• [What the task asks]: Look for the word "those" in the entries and copy every line where it shows up.

• [Records to use]:
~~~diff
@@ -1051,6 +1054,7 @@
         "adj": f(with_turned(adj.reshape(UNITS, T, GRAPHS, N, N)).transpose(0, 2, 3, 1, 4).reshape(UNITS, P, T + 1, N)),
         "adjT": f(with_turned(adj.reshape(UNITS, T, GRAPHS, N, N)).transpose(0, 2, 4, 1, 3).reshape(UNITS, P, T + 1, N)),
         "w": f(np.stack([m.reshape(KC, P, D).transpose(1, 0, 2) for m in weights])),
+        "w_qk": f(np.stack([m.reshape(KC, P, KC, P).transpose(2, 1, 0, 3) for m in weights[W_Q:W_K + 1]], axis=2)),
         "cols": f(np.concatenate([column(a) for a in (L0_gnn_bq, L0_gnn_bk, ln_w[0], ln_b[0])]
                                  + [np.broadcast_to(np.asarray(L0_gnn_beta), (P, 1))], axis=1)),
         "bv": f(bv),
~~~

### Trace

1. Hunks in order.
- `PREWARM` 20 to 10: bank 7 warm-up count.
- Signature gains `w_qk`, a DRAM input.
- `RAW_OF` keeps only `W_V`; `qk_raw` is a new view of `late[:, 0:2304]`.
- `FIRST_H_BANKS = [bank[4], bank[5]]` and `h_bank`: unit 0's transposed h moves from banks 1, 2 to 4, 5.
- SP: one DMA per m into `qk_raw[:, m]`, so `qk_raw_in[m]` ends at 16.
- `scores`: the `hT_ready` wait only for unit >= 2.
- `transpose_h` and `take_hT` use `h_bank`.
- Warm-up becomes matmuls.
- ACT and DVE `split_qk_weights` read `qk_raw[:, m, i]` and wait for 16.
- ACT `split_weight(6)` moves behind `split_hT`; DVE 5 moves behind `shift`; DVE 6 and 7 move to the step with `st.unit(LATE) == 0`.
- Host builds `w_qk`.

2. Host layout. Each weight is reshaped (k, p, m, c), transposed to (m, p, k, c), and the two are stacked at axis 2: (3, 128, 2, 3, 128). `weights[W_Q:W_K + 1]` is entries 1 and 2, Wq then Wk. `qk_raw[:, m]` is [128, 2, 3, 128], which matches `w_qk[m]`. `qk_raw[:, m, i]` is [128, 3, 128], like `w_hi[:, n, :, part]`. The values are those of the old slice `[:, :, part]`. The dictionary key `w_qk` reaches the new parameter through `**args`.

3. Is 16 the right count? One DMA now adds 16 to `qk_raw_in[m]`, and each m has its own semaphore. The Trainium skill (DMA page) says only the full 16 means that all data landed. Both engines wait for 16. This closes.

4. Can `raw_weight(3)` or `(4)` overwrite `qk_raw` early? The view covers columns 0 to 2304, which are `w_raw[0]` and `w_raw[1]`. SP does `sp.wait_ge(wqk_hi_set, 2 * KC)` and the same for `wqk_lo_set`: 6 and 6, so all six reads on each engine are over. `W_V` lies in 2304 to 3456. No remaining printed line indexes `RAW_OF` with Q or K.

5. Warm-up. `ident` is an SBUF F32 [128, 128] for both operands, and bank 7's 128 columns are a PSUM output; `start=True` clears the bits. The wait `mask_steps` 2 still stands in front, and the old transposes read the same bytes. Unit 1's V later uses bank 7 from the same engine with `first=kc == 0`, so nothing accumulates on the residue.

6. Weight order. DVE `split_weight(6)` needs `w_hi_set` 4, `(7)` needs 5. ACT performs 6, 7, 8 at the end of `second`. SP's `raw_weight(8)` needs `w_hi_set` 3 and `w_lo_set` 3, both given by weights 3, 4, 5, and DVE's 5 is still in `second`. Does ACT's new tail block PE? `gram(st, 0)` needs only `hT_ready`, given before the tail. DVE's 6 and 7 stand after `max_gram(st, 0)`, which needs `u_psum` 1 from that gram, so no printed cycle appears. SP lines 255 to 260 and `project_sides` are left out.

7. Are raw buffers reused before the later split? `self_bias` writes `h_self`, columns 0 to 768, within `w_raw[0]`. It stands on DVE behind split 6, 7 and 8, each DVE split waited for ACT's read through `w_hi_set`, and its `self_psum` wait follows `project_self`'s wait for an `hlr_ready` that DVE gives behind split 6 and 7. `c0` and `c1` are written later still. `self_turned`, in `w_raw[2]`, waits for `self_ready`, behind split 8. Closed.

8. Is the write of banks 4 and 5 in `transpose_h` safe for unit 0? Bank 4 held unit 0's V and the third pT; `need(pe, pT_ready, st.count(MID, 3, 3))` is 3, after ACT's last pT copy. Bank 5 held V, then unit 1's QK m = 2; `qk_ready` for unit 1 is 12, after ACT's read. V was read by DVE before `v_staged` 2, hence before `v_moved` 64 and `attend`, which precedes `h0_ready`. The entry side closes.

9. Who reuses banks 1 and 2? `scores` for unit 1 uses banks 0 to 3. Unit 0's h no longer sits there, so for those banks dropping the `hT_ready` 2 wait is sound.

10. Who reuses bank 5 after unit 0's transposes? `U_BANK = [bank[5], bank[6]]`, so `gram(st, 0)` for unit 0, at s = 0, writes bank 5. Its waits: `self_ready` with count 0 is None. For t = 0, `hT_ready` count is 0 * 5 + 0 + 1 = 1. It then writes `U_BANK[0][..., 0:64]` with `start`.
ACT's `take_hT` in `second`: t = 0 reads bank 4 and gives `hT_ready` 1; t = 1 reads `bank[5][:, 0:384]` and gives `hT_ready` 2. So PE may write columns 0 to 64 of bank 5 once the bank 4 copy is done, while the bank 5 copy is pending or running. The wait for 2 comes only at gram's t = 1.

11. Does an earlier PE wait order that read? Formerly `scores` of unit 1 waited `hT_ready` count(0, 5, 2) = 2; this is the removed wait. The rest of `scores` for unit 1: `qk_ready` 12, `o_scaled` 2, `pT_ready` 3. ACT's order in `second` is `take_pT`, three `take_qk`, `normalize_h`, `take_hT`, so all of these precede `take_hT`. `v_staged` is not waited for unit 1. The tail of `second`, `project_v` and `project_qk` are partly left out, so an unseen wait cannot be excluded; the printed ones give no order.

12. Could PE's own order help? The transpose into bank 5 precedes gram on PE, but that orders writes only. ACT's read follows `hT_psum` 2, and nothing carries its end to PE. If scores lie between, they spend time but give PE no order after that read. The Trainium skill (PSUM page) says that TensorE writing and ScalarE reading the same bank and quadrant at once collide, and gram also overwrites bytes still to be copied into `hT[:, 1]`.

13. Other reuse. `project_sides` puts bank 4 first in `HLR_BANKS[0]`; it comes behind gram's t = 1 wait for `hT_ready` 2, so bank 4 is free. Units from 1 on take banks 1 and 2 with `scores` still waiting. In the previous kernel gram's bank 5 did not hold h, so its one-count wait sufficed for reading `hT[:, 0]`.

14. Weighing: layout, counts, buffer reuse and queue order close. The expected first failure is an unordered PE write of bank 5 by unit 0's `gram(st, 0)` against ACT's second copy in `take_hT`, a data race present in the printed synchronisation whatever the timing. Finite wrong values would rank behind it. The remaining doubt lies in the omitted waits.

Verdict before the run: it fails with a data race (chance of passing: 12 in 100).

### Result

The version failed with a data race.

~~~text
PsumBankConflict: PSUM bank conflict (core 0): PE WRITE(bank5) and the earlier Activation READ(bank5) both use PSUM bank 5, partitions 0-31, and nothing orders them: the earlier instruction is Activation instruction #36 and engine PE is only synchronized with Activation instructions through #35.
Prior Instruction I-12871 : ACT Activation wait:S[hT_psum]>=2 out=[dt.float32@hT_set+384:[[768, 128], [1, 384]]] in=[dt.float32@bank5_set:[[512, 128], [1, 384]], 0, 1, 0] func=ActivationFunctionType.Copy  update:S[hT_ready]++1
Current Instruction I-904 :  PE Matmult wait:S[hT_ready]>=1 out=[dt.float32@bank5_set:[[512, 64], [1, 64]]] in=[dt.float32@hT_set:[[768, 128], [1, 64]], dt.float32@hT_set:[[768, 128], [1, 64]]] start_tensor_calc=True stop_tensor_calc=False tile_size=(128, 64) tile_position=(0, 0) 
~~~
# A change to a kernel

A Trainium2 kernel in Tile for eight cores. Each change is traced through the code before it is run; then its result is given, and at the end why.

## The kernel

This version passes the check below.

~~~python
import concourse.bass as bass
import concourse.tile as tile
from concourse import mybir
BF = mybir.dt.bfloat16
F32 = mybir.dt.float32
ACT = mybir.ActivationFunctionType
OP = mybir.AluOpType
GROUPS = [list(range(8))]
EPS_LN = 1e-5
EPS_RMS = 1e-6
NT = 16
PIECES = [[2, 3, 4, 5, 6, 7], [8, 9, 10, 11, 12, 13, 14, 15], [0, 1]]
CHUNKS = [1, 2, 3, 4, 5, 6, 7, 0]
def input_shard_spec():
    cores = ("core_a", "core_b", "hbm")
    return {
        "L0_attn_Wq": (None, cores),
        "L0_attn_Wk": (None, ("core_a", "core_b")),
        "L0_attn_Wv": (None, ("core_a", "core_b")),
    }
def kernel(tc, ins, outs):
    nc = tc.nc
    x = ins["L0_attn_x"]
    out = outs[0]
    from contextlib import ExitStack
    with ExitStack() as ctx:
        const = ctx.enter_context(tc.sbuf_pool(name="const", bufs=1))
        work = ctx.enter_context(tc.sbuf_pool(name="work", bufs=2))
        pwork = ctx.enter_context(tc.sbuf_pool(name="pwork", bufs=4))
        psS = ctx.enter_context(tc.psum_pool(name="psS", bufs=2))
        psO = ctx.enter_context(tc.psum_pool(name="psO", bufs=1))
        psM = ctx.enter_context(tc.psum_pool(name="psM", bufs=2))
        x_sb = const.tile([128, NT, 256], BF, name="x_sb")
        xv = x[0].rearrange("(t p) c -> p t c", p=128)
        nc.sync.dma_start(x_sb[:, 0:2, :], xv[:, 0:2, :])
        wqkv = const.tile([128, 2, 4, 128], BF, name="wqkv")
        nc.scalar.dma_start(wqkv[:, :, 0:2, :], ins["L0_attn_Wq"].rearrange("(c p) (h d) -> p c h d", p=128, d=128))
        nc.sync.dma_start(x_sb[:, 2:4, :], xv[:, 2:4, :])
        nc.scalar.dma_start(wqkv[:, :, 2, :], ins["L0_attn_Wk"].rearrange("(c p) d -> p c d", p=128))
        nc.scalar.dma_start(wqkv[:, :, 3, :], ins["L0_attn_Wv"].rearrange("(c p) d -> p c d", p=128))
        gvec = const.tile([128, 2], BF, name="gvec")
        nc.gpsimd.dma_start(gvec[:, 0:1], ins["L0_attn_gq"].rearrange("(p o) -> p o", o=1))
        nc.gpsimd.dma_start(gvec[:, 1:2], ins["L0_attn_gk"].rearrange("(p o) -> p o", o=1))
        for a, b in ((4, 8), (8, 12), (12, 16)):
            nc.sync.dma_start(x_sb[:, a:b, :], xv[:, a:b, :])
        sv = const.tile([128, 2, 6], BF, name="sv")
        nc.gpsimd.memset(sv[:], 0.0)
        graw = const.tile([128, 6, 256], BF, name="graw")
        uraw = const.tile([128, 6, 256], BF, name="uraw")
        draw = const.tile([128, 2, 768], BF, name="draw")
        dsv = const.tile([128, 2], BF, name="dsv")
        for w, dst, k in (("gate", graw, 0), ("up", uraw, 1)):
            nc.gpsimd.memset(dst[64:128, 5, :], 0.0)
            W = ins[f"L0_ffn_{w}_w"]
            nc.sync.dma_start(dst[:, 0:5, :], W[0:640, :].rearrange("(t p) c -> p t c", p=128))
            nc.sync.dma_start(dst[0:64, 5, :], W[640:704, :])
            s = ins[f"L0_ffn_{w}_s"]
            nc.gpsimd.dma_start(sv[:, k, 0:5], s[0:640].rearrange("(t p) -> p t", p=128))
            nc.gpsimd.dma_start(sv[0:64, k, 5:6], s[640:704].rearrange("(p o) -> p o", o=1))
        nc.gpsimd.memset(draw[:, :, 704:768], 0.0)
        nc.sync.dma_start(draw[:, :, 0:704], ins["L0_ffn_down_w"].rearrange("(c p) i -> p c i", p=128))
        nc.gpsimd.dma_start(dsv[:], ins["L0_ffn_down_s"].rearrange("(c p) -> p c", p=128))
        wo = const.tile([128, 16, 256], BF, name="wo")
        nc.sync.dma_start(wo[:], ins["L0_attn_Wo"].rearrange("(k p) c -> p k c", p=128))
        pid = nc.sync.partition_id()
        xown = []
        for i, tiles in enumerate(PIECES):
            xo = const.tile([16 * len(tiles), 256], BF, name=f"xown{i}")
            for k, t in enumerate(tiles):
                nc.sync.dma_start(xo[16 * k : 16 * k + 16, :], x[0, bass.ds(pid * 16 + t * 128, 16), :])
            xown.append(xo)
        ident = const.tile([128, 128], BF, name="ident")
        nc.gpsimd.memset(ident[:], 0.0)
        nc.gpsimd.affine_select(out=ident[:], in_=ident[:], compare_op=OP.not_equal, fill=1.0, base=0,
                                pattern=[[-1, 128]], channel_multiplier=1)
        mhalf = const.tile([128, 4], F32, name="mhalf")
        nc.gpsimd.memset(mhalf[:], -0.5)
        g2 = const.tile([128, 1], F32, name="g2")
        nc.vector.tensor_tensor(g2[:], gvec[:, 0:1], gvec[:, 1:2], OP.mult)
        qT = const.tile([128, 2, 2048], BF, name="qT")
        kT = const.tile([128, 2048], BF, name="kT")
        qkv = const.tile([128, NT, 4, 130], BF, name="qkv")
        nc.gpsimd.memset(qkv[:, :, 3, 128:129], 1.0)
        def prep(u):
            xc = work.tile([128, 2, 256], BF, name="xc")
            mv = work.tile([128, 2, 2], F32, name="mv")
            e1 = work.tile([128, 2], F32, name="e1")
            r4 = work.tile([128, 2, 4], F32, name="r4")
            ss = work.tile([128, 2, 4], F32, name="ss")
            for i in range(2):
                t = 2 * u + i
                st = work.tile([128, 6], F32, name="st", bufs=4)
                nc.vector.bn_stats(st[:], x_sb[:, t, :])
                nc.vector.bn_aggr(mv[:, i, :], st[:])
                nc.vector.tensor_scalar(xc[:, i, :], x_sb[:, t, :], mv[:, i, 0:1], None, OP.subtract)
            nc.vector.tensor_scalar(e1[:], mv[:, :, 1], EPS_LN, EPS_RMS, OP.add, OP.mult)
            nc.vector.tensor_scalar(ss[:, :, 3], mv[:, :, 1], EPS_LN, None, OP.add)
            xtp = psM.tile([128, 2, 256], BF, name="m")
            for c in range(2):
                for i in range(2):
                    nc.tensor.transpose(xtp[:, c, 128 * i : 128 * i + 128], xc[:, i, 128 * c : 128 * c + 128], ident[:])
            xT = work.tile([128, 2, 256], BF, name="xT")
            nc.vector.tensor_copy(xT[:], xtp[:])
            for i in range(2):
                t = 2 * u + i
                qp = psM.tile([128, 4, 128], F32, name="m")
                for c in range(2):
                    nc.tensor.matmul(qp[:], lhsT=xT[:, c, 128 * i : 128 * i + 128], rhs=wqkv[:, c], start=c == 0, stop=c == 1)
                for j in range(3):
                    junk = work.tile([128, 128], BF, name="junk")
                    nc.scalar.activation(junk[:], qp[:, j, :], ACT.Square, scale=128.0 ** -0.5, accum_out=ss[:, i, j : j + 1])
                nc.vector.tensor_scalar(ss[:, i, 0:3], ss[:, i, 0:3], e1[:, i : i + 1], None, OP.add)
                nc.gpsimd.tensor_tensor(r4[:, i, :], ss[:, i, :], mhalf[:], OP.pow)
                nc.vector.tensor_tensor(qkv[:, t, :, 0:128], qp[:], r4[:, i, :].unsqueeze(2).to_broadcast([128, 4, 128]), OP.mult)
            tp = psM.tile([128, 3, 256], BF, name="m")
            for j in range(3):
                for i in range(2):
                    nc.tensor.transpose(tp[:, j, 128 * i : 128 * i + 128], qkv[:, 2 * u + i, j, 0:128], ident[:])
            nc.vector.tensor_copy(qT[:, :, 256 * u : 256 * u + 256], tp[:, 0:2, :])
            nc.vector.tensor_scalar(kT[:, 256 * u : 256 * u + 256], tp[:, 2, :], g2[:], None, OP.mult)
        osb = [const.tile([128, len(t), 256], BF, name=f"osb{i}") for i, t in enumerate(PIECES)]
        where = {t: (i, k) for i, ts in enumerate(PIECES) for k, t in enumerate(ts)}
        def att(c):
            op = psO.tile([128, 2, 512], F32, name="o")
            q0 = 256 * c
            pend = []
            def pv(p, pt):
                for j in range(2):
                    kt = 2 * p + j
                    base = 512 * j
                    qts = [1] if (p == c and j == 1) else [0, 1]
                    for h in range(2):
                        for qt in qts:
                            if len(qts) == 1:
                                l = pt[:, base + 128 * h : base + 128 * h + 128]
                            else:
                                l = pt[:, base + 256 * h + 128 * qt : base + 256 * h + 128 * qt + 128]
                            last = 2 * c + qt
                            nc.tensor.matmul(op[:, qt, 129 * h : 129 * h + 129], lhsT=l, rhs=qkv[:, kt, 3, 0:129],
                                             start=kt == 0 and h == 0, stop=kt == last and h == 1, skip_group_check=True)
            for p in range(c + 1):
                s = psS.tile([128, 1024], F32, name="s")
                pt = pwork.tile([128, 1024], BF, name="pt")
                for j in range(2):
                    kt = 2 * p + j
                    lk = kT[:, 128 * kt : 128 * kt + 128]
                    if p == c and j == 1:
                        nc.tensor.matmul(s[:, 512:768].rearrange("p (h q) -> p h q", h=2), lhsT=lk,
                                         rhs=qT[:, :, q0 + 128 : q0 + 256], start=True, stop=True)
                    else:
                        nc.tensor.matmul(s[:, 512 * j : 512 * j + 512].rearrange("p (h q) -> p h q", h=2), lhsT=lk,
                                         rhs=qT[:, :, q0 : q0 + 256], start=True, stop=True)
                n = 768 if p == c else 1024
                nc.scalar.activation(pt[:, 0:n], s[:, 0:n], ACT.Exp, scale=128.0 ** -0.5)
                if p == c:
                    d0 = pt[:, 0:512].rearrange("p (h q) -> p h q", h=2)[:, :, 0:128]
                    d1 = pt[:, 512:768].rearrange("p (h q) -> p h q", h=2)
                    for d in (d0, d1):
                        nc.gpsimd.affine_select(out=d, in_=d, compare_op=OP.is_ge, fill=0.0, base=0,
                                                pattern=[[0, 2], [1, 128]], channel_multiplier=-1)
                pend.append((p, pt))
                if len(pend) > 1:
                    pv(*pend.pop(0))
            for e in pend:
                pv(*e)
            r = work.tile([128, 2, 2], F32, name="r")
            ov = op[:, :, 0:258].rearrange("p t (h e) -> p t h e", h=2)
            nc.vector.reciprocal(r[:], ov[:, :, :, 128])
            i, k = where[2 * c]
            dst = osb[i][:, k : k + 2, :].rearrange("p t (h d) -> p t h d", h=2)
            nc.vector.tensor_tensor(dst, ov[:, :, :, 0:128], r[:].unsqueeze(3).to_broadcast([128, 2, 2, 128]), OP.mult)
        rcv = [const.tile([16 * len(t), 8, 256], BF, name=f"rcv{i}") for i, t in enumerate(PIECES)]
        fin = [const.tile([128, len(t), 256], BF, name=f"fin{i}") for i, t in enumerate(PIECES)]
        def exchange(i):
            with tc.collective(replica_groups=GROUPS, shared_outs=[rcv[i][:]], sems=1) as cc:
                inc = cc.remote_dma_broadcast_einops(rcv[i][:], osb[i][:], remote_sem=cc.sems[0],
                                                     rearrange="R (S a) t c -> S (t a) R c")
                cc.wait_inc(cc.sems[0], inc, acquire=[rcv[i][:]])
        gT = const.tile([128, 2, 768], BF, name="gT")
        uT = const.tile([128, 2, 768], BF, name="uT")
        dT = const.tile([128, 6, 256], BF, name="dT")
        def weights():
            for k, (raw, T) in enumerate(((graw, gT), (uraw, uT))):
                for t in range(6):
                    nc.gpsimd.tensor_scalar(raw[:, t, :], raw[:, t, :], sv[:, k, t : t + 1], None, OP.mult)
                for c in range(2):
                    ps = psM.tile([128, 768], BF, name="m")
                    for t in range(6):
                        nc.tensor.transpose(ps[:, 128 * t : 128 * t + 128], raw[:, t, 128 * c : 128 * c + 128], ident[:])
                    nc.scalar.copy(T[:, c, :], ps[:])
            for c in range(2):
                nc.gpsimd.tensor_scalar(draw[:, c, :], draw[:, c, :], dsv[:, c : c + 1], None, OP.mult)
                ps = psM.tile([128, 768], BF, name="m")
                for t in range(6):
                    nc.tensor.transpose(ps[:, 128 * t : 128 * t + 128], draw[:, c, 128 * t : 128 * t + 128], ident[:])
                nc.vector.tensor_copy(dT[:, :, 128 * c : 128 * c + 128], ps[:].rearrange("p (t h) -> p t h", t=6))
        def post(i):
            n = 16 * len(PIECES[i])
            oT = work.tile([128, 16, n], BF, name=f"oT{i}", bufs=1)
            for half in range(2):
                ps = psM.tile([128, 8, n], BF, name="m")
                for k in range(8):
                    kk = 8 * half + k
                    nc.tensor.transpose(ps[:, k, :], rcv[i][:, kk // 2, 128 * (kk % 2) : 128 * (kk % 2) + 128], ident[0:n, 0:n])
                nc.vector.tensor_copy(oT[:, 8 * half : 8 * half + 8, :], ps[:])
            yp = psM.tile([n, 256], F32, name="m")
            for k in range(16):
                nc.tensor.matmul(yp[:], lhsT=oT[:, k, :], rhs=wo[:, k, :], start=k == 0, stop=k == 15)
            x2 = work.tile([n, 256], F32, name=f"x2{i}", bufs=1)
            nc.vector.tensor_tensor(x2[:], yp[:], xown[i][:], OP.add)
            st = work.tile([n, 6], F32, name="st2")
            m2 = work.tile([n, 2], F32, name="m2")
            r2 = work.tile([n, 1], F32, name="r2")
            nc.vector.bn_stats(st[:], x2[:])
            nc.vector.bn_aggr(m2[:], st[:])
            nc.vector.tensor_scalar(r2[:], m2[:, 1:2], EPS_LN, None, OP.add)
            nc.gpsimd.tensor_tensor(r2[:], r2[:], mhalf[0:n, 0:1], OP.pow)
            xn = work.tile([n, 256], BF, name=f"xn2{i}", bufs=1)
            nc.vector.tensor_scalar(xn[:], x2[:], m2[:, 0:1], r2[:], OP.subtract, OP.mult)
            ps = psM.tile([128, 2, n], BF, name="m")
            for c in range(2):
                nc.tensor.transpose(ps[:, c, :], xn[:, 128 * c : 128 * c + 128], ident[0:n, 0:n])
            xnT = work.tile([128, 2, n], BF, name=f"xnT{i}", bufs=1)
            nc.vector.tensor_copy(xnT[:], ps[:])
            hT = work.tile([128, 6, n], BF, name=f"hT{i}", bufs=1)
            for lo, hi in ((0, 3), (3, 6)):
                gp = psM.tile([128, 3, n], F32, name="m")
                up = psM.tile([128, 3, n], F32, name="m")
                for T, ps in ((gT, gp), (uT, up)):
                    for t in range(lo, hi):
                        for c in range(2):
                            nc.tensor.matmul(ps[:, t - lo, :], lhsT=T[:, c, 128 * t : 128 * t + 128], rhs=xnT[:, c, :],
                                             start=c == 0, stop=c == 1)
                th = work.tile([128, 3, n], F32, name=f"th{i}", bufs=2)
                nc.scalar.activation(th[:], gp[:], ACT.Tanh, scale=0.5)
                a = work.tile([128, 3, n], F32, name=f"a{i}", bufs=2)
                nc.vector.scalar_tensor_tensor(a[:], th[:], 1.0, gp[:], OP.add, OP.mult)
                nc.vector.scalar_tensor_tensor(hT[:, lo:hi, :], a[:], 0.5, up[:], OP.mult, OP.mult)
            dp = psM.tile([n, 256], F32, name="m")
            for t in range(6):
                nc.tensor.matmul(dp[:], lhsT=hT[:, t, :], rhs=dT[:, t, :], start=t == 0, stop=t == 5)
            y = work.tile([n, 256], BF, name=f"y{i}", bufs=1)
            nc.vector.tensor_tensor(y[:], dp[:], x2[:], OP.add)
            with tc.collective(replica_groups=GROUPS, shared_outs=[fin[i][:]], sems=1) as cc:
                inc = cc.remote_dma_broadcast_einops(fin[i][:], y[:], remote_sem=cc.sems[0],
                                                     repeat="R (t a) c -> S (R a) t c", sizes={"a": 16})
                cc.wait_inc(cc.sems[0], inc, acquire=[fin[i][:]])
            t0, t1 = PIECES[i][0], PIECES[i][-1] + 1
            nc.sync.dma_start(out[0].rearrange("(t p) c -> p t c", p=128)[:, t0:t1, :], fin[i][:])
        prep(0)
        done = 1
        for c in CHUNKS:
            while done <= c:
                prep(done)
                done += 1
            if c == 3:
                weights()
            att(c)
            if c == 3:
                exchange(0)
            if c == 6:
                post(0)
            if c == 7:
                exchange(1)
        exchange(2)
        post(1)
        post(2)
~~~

• [Result of the exercise]:
2. Host layout. Each weight is reshaped (k, p, m, c), transposed to (m, p, k, c), and the two are stacked at axis 2: (3, 128, 2, 3, 128). `weights[W_Q:W_K + 1]` is entries 1 and 2, Wq then Wk. `qk_raw[:, m]` is [128, 2, 3, 128], which matches `w_qk[m]`. `qk_raw[:, m, i]` is [128, 3, 128], like `w_hi[:, n, :, part]`. The values are those of the old slice `[:, :, part]`. The dictionary key `w_qk` reaches the new parameter through `**args`.
9. Who reuses banks 1 and 2? `scores` for unit 1 uses banks 0 to 3. Unit 0's h no longer sits there, so for those banks dropping the `hT_ready` 2 wait is sound.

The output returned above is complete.